Лебединая охота обещала быть прибыльной. Главное — провести её аккуратно. Ради собственного успеха Шуба всегда умел расстараться.
Он стоял, посасывая пивко, и не видел, что сквозь синий чад табачного дыма за ним следит пара внимательных острых глаз. Лунев на Шубу вышел без особых трудностей и второй день водил его по городу, намереваясь именно сегодня сквитаться за Бориса Прахова.
В пивной было душно. Воняло дрожжами, мочой и мужским ядреным потом. В стене в круглой дырке лениво крутился вентилятор, сосал дым и запахи, но высосать их никак не мог. Даже утром в пивной, когда за ночь чад рассеивался, кислый запах не исчезал.
Ага, наконец-то. В пивбаре появился Сенька Винт. Остроносый, как дятел, морда в синих прыщах. Руки длинные, словно у какой-нибудь шимпанзы — схватит, уже не вырвешься.
Огляделся Винт, увидел Шубу, протиснулся между столами. Толкнет кого-нибудь ненароком и тут же: «Пардон, мужик, извини, совсем не имел в виду». Вежливый, гад.
Лунев допил пиво, оставил кружку, подошел поближе к стойке.
— Где он?
Голос Шубы в гудении пивного улья совсем не слышен, если к нему специально не прислушиваться. Лунев улавливал все.
— В пельменной.
— Где Венька?
— Ждет с машиной. Там же, у пельменей.
Шуба одним глотком прикончил пиво. Тиранул по губам ладонью.
— Пошли!
Лунев, нагнув голову и ссутулясь, вышел за ними. Сел в «Оку». Куда ехать, он знал. Выскочил на Приморский бульвар, свернул в Якорный переулок, притормозил у пельменной и стал терпеливо ждать.
Вскоре в переулке появились Шуба и Винт. Шли размашисто, бодрым шагом, не проверяясь: знали — работают чисто, на хвосте у них нет и быть никого не может. Деловито вошли в пельменную, а через минуту ухе вышли. Приблизились к обшарпанной «Хонде», которая стояла у самого входа в забегаловку.
Лунев смотрел, не понимая, в чем дело. Неужели все сорвалось у вонючих шакалов? Нет, погодим. У них все идет путем.

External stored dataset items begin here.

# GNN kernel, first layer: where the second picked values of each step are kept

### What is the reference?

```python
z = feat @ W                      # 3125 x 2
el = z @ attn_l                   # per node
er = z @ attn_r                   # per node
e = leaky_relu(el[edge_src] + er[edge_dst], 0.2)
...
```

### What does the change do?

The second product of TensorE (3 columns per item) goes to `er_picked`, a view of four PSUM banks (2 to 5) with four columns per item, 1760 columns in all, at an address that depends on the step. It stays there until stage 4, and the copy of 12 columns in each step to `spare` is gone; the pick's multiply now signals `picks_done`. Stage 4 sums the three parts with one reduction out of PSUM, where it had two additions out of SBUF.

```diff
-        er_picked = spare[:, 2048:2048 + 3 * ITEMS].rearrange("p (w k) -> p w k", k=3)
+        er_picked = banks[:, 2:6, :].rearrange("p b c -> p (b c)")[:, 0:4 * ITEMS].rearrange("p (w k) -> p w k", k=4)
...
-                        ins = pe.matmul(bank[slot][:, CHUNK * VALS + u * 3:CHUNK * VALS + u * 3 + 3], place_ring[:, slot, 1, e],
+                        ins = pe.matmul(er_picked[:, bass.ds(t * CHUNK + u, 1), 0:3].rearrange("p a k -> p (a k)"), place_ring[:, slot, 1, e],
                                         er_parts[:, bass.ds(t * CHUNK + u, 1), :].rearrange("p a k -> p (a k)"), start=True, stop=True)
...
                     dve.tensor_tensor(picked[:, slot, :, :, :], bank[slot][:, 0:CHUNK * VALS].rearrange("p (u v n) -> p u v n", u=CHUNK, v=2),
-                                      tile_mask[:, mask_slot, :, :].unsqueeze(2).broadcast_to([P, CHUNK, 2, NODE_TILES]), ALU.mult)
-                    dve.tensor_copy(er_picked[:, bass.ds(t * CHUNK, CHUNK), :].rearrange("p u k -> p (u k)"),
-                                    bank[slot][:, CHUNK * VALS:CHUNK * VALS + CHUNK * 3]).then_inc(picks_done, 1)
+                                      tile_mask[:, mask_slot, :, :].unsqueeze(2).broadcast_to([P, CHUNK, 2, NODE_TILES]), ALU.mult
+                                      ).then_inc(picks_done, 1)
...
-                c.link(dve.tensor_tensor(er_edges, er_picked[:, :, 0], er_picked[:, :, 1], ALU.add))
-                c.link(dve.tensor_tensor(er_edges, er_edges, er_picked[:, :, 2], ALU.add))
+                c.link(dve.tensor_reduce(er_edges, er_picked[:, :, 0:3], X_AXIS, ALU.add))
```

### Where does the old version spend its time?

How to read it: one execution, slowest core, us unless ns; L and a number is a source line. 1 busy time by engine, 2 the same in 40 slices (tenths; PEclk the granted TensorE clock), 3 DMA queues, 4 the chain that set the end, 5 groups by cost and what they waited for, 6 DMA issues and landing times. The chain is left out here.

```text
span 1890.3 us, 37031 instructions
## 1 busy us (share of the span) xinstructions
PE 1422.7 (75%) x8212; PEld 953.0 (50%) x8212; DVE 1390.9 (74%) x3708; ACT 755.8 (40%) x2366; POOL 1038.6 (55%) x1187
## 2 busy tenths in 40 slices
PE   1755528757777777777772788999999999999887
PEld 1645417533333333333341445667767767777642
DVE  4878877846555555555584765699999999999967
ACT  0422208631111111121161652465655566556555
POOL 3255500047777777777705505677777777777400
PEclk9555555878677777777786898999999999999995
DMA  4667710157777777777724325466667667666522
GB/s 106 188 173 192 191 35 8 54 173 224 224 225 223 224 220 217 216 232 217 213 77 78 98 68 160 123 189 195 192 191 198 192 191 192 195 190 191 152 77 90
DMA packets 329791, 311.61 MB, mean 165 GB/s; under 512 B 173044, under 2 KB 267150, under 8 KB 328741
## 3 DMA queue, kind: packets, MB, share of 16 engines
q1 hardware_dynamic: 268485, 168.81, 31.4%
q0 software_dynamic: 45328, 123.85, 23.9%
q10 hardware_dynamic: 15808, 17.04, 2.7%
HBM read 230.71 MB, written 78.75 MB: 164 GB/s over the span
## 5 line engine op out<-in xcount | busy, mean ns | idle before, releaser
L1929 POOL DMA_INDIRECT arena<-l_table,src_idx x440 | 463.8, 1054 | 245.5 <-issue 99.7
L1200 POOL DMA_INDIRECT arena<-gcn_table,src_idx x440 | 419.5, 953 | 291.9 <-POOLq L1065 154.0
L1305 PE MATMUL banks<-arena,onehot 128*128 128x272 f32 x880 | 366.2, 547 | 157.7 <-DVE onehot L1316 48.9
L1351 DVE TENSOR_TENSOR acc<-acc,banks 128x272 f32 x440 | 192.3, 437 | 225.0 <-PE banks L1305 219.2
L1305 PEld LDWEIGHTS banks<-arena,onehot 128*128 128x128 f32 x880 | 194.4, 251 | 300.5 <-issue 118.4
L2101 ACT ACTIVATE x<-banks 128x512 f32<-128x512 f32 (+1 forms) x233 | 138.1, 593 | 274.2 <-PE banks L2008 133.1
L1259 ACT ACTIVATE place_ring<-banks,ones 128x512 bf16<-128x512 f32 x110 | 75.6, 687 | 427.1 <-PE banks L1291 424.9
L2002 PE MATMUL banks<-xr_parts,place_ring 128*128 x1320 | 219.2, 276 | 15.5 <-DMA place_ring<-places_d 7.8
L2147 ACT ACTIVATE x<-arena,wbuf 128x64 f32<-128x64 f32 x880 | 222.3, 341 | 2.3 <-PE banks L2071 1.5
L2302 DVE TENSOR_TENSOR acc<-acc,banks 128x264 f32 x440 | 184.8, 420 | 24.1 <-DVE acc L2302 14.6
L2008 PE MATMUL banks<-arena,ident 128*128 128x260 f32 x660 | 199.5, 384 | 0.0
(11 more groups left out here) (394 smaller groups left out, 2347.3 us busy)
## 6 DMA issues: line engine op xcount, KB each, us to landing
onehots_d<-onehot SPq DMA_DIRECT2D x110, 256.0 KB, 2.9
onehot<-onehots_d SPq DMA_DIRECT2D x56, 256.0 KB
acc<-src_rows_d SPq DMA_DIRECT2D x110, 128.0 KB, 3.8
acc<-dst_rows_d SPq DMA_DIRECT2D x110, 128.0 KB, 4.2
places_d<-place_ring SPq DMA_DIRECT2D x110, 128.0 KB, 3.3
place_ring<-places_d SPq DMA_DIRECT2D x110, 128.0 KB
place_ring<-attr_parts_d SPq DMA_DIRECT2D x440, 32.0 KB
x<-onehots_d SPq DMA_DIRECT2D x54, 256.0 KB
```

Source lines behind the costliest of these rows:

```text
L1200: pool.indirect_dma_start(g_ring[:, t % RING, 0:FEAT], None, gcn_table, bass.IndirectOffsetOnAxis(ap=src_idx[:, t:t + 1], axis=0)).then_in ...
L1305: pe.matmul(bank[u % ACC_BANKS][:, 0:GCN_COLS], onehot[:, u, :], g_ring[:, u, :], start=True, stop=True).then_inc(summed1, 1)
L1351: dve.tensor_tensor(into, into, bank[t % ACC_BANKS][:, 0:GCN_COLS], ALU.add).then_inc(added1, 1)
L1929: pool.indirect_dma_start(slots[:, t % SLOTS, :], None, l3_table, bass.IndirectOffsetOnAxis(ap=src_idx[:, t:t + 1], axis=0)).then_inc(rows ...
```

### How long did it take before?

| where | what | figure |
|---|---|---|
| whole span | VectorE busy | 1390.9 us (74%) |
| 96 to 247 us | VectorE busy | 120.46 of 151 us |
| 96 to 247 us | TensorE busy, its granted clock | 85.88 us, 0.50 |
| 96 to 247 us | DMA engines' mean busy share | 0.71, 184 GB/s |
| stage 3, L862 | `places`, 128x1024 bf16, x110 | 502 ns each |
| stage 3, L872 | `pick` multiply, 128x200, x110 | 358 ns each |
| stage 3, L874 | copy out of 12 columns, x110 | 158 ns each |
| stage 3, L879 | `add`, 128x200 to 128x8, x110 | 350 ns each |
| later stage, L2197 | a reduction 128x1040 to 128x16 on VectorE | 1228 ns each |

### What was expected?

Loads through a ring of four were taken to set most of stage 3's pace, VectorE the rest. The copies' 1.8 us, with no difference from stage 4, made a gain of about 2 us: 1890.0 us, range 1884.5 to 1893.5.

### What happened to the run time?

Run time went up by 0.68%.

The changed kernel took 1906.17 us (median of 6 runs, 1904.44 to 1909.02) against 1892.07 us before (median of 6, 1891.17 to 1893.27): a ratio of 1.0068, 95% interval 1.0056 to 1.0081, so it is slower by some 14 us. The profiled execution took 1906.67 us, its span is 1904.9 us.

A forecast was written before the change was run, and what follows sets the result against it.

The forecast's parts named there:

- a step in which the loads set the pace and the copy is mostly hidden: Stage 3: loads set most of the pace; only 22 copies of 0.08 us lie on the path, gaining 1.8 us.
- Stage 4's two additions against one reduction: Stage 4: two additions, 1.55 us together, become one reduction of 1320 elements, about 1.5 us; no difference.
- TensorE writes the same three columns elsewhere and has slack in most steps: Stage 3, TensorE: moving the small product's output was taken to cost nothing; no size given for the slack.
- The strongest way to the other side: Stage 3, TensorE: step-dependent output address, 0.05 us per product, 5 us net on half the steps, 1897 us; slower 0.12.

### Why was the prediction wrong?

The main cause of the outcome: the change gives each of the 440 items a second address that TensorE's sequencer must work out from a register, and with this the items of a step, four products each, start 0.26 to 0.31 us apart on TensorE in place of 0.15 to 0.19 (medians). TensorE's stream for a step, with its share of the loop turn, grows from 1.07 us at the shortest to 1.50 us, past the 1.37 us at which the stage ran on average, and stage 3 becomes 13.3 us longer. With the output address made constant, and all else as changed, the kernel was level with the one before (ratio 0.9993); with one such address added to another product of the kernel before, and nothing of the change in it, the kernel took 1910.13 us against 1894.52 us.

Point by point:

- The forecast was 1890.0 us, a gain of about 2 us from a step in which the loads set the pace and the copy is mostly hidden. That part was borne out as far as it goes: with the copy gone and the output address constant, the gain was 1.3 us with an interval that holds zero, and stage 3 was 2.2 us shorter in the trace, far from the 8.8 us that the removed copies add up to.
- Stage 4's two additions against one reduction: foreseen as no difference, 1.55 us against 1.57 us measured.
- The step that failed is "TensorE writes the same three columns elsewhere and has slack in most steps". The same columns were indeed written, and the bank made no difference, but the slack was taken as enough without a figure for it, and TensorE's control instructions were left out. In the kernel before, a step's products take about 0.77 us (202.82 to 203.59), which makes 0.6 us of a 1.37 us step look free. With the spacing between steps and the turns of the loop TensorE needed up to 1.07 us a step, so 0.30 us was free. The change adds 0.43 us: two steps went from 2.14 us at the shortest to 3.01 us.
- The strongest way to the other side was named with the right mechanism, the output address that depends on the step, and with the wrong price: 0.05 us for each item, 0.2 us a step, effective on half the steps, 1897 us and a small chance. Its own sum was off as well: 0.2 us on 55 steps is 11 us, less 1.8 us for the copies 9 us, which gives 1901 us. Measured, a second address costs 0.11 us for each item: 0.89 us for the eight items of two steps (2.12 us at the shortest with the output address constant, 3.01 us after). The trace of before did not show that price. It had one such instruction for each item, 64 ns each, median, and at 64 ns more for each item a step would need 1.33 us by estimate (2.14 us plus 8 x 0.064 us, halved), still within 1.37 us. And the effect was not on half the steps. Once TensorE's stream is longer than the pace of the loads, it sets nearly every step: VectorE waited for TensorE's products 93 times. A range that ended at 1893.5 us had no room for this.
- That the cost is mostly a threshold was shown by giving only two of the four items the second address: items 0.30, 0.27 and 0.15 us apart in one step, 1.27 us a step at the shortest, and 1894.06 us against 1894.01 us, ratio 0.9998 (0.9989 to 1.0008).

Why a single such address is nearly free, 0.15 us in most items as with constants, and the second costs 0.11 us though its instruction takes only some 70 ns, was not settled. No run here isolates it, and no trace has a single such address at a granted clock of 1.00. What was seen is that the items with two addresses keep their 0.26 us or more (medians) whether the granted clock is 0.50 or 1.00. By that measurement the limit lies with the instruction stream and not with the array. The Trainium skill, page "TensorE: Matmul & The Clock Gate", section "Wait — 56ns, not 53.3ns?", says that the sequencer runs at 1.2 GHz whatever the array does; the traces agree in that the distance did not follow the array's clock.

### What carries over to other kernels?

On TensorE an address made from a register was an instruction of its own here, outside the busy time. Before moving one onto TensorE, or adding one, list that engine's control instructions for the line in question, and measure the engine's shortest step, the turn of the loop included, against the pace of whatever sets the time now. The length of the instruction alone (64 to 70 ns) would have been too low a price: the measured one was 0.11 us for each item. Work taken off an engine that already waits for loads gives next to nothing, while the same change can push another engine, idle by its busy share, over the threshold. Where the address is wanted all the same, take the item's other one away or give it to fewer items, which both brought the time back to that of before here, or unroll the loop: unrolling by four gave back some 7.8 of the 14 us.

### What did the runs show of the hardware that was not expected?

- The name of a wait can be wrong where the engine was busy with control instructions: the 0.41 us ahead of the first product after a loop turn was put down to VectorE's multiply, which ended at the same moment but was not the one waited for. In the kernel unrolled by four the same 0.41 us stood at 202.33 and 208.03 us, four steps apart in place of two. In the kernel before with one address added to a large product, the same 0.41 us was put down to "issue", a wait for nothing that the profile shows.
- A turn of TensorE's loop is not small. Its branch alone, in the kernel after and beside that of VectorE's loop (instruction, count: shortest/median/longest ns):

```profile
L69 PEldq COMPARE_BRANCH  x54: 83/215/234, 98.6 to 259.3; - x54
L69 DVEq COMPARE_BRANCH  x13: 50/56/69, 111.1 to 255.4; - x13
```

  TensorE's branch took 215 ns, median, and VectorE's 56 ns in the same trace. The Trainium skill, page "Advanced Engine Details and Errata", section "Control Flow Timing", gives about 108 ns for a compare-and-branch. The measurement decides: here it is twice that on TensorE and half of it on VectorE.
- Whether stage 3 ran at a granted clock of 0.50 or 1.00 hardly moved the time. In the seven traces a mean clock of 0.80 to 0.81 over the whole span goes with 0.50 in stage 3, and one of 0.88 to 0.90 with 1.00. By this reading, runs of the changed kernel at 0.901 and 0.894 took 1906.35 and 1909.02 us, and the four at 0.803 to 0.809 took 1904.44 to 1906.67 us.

Подталкивая в спину высокого китайца, из пельменной на улицу вышел милиционер.
— Сюда! — Шуба распахнул дверцу «Хонды», а милиционер с помощью Винта затолкнул китайца внутрь. Затем Шуба и Винт сели в машину сами. Милиционер огляделся, отряхнул ладони и спокойно пошел в сторону центра.
«Хонда», выстрелив синим клубом вонючего дыма, лихо тронулась с места. За ней покатилась неприметная в транспортном потоке «Ока».